Electrolytic gold plating, stripping, and ion transport dynamics through a solid-state iodide perovskite

Abstract

The pronounced electrochemical reactivity between halide perovskites and metal electrodes can introduce mobile extrinsic metal ions which can cause device instability or enable novel functionalities. Here we systematically investigate the kinetics of gold cation (Au⁺) migration in indium tin oxide (ITO)/methylammonium lead triiodide (MAPbI₃)/Au model devices under long-term potentiostatic biasing. Scanning electron microscopy (SEM), X-ray photoelectron spectroscopy (XPS), and density functional theory (DFT) analyses reveal that Au⁺ ions, electrochemically generated at the Au anode, traverse the perovskite layer with diffusion coefficients on the order of 10⁻¹¹ to 10⁻¹⁰ cm² s⁻¹ and are subsequently reduced at the cathode as Au⁰ clusters, resembling metal plating behavior in electrolytic cells and solid-state batteries during charging.
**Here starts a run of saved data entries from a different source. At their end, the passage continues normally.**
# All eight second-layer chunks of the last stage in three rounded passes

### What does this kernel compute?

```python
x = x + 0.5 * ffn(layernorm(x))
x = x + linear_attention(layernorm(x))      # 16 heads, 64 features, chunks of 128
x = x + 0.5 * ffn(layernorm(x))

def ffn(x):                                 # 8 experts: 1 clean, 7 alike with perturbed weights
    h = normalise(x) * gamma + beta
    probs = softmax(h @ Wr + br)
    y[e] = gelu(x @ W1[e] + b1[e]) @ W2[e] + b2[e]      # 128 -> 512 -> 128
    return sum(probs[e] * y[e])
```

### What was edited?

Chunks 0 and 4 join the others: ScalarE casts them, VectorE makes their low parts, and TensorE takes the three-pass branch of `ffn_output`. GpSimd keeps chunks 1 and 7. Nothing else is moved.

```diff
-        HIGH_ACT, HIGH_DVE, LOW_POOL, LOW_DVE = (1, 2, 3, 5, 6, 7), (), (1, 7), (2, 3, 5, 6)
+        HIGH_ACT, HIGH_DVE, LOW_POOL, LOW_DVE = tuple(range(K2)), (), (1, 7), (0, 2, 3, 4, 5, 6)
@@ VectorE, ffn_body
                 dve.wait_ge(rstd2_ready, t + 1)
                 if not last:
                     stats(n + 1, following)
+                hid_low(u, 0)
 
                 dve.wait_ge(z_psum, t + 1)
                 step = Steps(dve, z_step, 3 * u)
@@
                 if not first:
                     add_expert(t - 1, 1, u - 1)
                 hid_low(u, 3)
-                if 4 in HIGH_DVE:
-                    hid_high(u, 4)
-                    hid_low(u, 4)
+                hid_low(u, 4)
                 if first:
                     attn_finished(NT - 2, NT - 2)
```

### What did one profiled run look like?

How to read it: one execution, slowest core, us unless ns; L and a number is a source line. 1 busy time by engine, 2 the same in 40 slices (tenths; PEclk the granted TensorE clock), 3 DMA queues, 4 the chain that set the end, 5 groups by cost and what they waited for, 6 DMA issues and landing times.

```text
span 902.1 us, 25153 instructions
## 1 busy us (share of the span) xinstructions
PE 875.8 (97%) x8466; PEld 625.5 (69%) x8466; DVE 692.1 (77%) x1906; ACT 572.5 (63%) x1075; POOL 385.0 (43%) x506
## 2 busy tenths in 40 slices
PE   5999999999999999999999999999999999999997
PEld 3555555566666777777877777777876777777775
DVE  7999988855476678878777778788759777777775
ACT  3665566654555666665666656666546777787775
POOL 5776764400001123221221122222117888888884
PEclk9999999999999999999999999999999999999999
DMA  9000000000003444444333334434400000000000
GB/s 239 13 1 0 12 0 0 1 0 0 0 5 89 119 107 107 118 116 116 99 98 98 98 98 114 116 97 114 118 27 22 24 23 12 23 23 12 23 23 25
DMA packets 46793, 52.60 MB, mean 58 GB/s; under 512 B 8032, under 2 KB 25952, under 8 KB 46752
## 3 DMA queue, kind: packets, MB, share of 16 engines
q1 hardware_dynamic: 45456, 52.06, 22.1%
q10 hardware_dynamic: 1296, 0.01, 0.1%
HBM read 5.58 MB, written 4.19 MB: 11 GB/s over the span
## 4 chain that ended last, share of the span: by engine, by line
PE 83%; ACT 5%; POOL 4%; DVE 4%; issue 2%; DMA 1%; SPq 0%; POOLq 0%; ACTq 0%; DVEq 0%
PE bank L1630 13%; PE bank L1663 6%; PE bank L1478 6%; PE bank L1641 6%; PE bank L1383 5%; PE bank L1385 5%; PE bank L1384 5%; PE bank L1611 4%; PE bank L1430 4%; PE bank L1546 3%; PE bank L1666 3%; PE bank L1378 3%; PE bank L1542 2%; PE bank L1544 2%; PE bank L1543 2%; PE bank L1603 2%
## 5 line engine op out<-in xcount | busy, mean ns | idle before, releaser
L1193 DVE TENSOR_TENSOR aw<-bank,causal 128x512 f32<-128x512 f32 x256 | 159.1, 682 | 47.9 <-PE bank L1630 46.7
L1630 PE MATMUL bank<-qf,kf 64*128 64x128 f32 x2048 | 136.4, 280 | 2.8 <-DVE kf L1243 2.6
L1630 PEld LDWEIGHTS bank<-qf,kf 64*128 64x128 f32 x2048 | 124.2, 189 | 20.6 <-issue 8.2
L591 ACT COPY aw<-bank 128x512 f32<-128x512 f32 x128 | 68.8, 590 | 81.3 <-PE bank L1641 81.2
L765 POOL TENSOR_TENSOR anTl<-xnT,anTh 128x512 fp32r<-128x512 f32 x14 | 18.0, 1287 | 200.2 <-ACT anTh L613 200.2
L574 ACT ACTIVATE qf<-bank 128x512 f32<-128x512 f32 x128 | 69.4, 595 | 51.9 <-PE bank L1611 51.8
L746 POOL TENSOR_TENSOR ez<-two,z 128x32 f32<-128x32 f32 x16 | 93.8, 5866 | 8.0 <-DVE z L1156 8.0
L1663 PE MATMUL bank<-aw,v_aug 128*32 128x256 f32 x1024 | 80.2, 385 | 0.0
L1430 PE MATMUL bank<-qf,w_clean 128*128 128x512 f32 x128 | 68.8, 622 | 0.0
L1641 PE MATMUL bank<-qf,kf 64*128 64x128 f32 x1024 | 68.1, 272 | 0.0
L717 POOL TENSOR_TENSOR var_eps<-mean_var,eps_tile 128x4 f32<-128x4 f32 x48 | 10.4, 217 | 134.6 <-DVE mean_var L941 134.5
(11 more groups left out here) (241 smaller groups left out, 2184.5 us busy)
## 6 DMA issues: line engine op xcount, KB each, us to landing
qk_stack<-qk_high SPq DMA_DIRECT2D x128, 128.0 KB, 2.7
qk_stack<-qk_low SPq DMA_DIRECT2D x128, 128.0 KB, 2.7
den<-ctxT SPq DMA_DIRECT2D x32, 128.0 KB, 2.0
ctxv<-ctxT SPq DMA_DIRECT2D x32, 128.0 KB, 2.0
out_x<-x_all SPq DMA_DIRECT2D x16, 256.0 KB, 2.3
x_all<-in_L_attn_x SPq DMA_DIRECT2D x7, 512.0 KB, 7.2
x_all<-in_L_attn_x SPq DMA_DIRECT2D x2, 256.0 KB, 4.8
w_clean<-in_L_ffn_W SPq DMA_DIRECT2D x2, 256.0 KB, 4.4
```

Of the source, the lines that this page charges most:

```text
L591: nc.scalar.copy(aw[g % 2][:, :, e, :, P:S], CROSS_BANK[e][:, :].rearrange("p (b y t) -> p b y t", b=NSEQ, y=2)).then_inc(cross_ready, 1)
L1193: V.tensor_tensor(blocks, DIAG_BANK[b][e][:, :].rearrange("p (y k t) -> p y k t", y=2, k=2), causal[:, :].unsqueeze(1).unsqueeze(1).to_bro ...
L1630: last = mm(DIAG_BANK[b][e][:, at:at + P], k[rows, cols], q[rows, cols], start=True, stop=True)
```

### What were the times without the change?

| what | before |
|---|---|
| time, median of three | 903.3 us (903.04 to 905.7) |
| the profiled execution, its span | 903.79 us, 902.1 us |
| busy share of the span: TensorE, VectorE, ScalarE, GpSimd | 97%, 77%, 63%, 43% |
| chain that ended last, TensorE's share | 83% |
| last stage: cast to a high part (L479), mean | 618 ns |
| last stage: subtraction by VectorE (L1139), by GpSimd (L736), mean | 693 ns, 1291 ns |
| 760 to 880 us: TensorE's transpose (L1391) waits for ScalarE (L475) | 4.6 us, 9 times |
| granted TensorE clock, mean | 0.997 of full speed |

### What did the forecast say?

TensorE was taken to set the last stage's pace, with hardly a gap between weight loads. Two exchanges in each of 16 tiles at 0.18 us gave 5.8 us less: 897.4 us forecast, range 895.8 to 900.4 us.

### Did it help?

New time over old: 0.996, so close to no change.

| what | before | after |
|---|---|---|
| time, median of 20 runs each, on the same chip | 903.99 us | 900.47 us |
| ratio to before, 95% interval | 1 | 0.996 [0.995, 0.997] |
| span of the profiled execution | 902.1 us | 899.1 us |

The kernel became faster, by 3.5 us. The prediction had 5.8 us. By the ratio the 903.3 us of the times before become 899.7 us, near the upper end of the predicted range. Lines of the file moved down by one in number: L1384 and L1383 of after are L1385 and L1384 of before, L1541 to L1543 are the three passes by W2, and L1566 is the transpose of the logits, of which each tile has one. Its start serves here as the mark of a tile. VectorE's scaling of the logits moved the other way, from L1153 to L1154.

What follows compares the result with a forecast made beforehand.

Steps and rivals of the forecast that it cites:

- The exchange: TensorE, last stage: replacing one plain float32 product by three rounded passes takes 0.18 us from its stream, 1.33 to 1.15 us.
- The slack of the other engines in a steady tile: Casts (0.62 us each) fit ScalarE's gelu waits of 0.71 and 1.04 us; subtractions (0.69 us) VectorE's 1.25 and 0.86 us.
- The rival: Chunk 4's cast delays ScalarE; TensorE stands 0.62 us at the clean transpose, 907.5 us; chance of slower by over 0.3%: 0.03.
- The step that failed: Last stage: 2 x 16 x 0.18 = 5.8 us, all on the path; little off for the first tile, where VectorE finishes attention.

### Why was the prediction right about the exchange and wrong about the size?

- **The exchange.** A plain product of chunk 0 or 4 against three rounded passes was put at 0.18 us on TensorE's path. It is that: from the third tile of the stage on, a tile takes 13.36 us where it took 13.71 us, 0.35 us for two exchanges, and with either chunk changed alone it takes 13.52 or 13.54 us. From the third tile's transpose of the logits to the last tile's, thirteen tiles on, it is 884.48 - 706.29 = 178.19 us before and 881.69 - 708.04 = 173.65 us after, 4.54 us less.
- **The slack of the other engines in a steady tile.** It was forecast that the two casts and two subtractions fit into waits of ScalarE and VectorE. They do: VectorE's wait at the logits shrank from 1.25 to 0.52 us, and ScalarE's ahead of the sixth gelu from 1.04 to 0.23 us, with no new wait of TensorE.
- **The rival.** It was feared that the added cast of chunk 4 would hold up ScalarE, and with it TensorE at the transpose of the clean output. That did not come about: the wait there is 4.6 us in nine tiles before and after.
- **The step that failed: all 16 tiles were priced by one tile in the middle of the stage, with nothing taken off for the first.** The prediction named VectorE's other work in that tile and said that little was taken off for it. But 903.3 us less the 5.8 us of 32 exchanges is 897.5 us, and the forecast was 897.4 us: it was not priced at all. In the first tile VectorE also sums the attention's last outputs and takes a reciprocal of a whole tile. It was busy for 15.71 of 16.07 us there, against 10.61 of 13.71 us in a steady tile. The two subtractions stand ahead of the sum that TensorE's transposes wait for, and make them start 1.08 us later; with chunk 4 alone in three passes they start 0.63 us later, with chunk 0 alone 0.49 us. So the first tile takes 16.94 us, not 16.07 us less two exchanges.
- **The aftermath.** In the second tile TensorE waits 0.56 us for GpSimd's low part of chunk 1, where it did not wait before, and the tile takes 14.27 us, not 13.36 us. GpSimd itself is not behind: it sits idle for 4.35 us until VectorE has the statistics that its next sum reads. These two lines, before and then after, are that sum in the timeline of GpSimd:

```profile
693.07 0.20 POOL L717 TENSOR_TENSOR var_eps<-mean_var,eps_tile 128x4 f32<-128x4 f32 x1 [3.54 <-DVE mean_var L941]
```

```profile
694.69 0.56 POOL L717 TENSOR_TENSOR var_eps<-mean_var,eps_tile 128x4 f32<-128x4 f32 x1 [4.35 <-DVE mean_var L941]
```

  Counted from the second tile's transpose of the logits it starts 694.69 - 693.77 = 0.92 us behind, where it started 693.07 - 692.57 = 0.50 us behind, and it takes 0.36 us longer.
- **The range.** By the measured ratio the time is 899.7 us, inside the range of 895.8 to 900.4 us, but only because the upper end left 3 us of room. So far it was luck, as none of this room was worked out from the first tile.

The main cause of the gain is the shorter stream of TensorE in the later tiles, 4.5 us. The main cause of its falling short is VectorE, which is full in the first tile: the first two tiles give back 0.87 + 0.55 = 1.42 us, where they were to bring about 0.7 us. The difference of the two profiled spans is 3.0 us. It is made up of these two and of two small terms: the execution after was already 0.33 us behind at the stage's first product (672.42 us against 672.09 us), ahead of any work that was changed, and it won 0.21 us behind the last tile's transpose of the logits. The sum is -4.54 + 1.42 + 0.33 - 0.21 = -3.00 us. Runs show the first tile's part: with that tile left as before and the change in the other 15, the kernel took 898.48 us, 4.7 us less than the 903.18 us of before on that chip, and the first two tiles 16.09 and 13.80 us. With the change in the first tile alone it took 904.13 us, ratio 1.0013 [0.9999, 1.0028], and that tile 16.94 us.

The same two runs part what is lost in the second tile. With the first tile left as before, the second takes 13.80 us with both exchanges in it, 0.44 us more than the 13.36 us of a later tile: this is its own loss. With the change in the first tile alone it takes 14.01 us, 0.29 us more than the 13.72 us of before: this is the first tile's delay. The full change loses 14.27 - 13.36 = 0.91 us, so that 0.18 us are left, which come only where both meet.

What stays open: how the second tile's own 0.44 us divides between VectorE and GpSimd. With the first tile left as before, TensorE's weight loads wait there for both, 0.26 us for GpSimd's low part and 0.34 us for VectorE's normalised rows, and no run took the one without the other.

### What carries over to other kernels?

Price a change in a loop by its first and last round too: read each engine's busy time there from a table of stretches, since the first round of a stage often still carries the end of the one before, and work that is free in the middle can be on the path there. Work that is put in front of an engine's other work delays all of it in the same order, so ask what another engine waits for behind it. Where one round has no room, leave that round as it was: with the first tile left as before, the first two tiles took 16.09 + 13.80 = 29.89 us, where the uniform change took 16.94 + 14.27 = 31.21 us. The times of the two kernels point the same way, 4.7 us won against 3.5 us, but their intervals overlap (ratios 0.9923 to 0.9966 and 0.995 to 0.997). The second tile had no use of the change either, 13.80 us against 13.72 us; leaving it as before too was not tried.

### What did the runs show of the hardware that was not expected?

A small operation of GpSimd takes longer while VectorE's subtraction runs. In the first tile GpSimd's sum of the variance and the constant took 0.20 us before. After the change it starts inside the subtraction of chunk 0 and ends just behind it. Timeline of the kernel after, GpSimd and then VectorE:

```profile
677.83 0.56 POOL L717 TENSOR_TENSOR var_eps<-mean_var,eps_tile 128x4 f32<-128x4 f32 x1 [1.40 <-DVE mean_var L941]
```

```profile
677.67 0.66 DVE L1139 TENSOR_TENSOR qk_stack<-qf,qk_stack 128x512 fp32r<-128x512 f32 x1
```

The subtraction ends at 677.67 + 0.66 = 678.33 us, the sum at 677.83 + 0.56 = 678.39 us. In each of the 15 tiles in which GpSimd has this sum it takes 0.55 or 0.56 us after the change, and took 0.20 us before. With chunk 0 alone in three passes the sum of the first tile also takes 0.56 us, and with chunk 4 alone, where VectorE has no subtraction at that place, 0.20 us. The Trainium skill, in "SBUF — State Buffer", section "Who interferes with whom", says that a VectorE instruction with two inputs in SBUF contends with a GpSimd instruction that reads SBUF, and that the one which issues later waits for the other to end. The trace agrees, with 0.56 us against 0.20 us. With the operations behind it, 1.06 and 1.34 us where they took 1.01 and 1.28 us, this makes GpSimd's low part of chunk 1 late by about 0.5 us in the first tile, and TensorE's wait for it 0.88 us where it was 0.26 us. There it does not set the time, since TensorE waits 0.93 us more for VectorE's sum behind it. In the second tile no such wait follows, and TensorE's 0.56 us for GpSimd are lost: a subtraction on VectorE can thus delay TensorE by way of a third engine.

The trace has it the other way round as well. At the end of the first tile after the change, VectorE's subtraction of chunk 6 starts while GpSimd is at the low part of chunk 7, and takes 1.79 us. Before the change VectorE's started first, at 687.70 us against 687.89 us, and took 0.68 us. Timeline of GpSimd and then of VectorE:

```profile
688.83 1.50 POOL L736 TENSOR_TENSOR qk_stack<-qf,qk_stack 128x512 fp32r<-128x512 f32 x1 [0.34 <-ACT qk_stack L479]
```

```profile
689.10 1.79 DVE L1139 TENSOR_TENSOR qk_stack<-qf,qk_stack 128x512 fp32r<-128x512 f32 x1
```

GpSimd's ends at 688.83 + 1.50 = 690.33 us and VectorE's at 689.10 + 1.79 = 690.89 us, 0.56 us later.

Furthermore, reversing the applied bias strips the plated Au⁰, revealing reversibility suitable for bipolar resistive switching devices and providing direct evidence of the electrochemical and ionic nature of Au transport within the perovskite matrix. Quantitatively determining diffusion coefficients and ion concentrations provides foundational inputs for future drift-diffusion modelling opportunities and allows us to relate our findings to implications on long term operation of devices like photovoltaic modules. These results clearly demonstrate the solid-state electrochemical nature of perovskite devices, highlight methods to be more quantitative about ion transport properties, provide and emphasize the importance of disentangling electro-, photo-, photoelectrochemical processes for understanding device performance and unlocking new functionalities.